* The problem: Every entry, from the first line to the last, should be output exactly.
BEGIN
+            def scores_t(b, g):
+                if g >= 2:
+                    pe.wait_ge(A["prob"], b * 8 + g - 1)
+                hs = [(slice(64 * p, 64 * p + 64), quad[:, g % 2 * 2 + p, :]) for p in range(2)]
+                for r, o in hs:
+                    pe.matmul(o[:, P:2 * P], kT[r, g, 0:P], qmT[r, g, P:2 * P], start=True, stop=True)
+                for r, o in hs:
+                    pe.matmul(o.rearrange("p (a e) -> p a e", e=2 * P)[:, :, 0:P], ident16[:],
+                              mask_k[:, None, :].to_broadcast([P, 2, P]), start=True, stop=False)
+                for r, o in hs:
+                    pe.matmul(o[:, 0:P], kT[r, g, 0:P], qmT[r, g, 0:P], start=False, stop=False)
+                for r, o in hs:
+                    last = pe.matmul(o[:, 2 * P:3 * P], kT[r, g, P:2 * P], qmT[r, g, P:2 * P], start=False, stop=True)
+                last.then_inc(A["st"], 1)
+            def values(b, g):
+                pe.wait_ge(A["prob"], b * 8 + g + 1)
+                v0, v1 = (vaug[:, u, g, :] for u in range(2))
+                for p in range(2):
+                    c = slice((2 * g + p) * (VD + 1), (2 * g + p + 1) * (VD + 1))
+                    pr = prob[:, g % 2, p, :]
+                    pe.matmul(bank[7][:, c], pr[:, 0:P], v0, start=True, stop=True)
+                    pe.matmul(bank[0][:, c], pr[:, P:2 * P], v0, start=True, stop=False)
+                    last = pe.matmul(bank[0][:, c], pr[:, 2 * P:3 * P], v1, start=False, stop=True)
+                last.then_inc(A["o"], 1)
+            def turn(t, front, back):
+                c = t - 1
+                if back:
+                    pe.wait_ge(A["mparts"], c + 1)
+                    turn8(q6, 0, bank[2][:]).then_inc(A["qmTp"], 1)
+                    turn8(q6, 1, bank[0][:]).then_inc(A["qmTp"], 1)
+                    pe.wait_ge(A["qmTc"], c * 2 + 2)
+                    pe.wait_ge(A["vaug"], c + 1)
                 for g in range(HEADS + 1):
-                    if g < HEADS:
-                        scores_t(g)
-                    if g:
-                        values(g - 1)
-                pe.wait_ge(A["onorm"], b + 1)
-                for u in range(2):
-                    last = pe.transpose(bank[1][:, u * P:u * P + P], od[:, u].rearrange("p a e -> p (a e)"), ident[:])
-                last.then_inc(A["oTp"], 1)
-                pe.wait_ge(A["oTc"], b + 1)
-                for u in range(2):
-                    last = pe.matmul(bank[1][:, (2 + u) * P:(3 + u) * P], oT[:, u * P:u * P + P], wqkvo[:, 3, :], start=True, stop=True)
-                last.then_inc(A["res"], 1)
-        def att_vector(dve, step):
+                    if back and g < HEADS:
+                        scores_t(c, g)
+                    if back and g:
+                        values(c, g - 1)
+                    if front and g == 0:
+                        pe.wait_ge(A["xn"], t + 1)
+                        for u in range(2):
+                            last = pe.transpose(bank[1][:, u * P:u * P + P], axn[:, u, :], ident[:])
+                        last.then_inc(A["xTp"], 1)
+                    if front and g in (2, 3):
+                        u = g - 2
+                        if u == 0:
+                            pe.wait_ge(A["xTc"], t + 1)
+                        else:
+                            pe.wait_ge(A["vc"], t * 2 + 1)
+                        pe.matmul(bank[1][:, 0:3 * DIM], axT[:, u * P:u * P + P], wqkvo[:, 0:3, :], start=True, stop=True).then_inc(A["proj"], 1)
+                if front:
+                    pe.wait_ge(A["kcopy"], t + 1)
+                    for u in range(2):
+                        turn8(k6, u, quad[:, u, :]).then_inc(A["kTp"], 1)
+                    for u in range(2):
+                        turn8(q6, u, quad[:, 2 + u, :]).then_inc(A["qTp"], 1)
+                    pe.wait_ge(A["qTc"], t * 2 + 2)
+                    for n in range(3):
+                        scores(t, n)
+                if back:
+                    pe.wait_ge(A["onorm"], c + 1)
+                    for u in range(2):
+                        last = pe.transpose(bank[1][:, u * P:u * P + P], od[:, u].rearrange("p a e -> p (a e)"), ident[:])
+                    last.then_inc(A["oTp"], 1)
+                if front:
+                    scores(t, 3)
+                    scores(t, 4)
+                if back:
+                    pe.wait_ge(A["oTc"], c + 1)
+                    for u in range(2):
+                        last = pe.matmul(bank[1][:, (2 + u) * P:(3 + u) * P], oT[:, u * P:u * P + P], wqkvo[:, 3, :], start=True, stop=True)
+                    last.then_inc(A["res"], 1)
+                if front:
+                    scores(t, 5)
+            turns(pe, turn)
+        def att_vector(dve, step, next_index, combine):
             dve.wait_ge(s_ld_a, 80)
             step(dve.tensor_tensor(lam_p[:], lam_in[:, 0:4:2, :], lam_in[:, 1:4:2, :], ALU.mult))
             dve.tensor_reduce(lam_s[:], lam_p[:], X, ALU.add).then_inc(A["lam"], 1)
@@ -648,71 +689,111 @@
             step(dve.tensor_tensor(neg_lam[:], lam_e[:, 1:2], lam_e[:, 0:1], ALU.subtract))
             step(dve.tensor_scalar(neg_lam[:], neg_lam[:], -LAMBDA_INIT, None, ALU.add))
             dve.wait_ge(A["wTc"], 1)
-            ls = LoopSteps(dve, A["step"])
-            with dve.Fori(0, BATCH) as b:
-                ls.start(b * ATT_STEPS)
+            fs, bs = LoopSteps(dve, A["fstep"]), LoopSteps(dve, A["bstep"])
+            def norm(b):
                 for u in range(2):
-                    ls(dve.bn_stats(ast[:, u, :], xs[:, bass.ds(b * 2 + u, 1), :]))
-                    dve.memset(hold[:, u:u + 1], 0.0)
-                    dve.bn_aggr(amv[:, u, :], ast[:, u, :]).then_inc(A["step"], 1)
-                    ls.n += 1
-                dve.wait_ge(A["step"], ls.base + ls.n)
END
* Solution:
+            def scores_t(b, g):
+                if g >= 2:
+                    pe.wait_ge(A["prob"], b * 8 + g - 1)
+                hs = [(slice(64 * p, 64 * p + 64), quad[:, g % 2 * 2 + p, :]) for p in range(2)]
+                for r, o in hs:
+                    pe.matmul(o[:, P:2 * P], kT[r, g, 0:P], qmT[r, g, P:2 * P], start=True, stop=True)
+                for r, o in hs:
+                    pe.matmul(o.rearrange("p (a e) -> p a e", e=2 * P)[:, :, 0:P], ident16[:],
+                              mask_k[:, None, :].to_broadcast([P, 2, P]), start=True, stop=False)
+                for r, o in hs:
+                    pe.matmul(o[:, 0:P], kT[r, g, 0:P], qmT[r, g, 0:P], start=False, stop=False)
+                for r, o in hs:
+                    last = pe.matmul(o[:, 2 * P:3 * P], kT[r, g, P:2 * P], qmT[r, g, P:2 * P], start=False, stop=True)
+                last.then_inc(A["st"], 1)
+            def values(b, g):
+                pe.wait_ge(A["prob"], b * 8 + g + 1)
+                v0, v1 = (vaug[:, u, g, :] for u in range(2))
+                for p in range(2):
+                    c = slice((2 * g + p) * (VD + 1), (2 * g + p + 1) * (VD + 1))
+                    pr = prob[:, g % 2, p, :]
+                    pe.matmul(bank[7][:, c], pr[:, 0:P], v0, start=True, stop=True)
+                    pe.matmul(bank[0][:, c], pr[:, P:2 * P], v0, start=True, stop=False)
+                    last = pe.matmul(bank[0][:, c], pr[:, 2 * P:3 * P], v1, start=False, stop=True)
+                last.then_inc(A["o"], 1)
+            def turn(t, front, back):
+                c = t - 1
+                if back:
+                    pe.wait_ge(A["mparts"], c + 1)
+                    turn8(q6, 0, bank[2][:]).then_inc(A["qmTp"], 1)
+                    turn8(q6, 1, bank[0][:]).then_inc(A["qmTp"], 1)
+                    pe.wait_ge(A["qmTc"], c * 2 + 2)
+                    pe.wait_ge(A["vaug"], c + 1)
                 for g in range(HEADS + 1):
-                    if g < HEADS:
-                        scores_t(g)
-                    if g:
-                        values(g - 1)
-                pe.wait_ge(A["onorm"], b + 1)
-                for u in range(2):
-                    last = pe.transpose(bank[1][:, u * P:u * P + P], od[:, u].rearrange("p a e -> p (a e)"), ident[:])
-                last.then_inc(A["oTp"], 1)
-                pe.wait_ge(A["oTc"], b + 1)
-                for u in range(2):
-                    last = pe.matmul(bank[1][:, (2 + u) * P:(3 + u) * P], oT[:, u * P:u * P + P], wqkvo[:, 3, :], start=True, stop=True)
-                last.then_inc(A["res"], 1)
-        def att_vector(dve, step):
+                    if back and g < HEADS:
+                        scores_t(c, g)
+                    if back and g:
+                        values(c, g - 1)
+                    if front and g == 0:
+                        pe.wait_ge(A["xn"], t + 1)
+                        for u in range(2):
+                            last = pe.transpose(bank[1][:, u * P:u * P + P], axn[:, u, :], ident[:])
+                        last.then_inc(A["xTp"], 1)
+                    if front and g in (2, 3):
+                        u = g - 2
+                        if u == 0:
+                            pe.wait_ge(A["xTc"], t + 1)
+                        else:
+                            pe.wait_ge(A["vc"], t * 2 + 1)
+                        pe.matmul(bank[1][:, 0:3 * DIM], axT[:, u * P:u * P + P], wqkvo[:, 0:3, :], start=True, stop=True).then_inc(A["proj"], 1)
+                if front:
+                    pe.wait_ge(A["kcopy"], t + 1)
+                    for u in range(2):
+                        turn8(k6, u, quad[:, u, :]).then_inc(A["kTp"], 1)
+                    for u in range(2):
+                        turn8(q6, u, quad[:, 2 + u, :]).then_inc(A["qTp"], 1)
+                    pe.wait_ge(A["qTc"], t * 2 + 2)
+                    for n in range(3):
+                        scores(t, n)
+                if back:
+                    pe.wait_ge(A["onorm"], c + 1)
+                    for u in range(2):
+                        last = pe.transpose(bank[1][:, u * P:u * P + P], od[:, u].rearrange("p a e -> p (a e)"), ident[:])
+                    last.then_inc(A["oTp"], 1)
+                if front:
+                    scores(t, 3)
+                    scores(t, 4)
+                if back:
+                    pe.wait_ge(A["oTc"], c + 1)
+                    for u in range(2):
+                        last = pe.matmul(bank[1][:, (2 + u) * P:(3 + u) * P], oT[:, u * P:u * P + P], wqkvo[:, 3, :], start=True, stop=True)
+                    last.then_inc(A["res"], 1)
+                if front:
+                    scores(t, 5)
+            turns(pe, turn)
+        def att_vector(dve, step, next_index, combine):
             dve.wait_ge(s_ld_a, 80)
             step(dve.tensor_tensor(lam_p[:], lam_in[:, 0:4:2, :], lam_in[:, 1:4:2, :], ALU.mult))
             dve.tensor_reduce(lam_s[:], lam_p[:], X, ALU.add).then_inc(A["lam"], 1)
@@ -648,71 +689,111 @@
             step(dve.tensor_tensor(neg_lam[:], lam_e[:, 1:2], lam_e[:, 0:1], ALU.subtract))
             step(dve.tensor_scalar(neg_lam[:], neg_lam[:], -LAMBDA_INIT, None, ALU.add))
             dve.wait_ge(A["wTc"], 1)
-            ls = LoopSteps(dve, A["step"])
-            with dve.Fori(0, BATCH) as b:
-                ls.start(b * ATT_STEPS)
+            fs, bs = LoopSteps(dve, A["fstep"]), LoopSteps(dve, A["bstep"])
+            def norm(b):
                 for u in range(2):
-                    ls(dve.bn_stats(ast[:, u, :], xs[:, bass.ds(b * 2 + u, 1), :]))
-                    dve.memset(hold[:, u:u + 1], 0.0)
-                    dve.bn_aggr(amv[:, u, :], ast[:, u, :]).then_inc(A["step"], 1)
-                    ls.n += 1
-                dve.wait_ge(A["step"], ls.base + ls.n)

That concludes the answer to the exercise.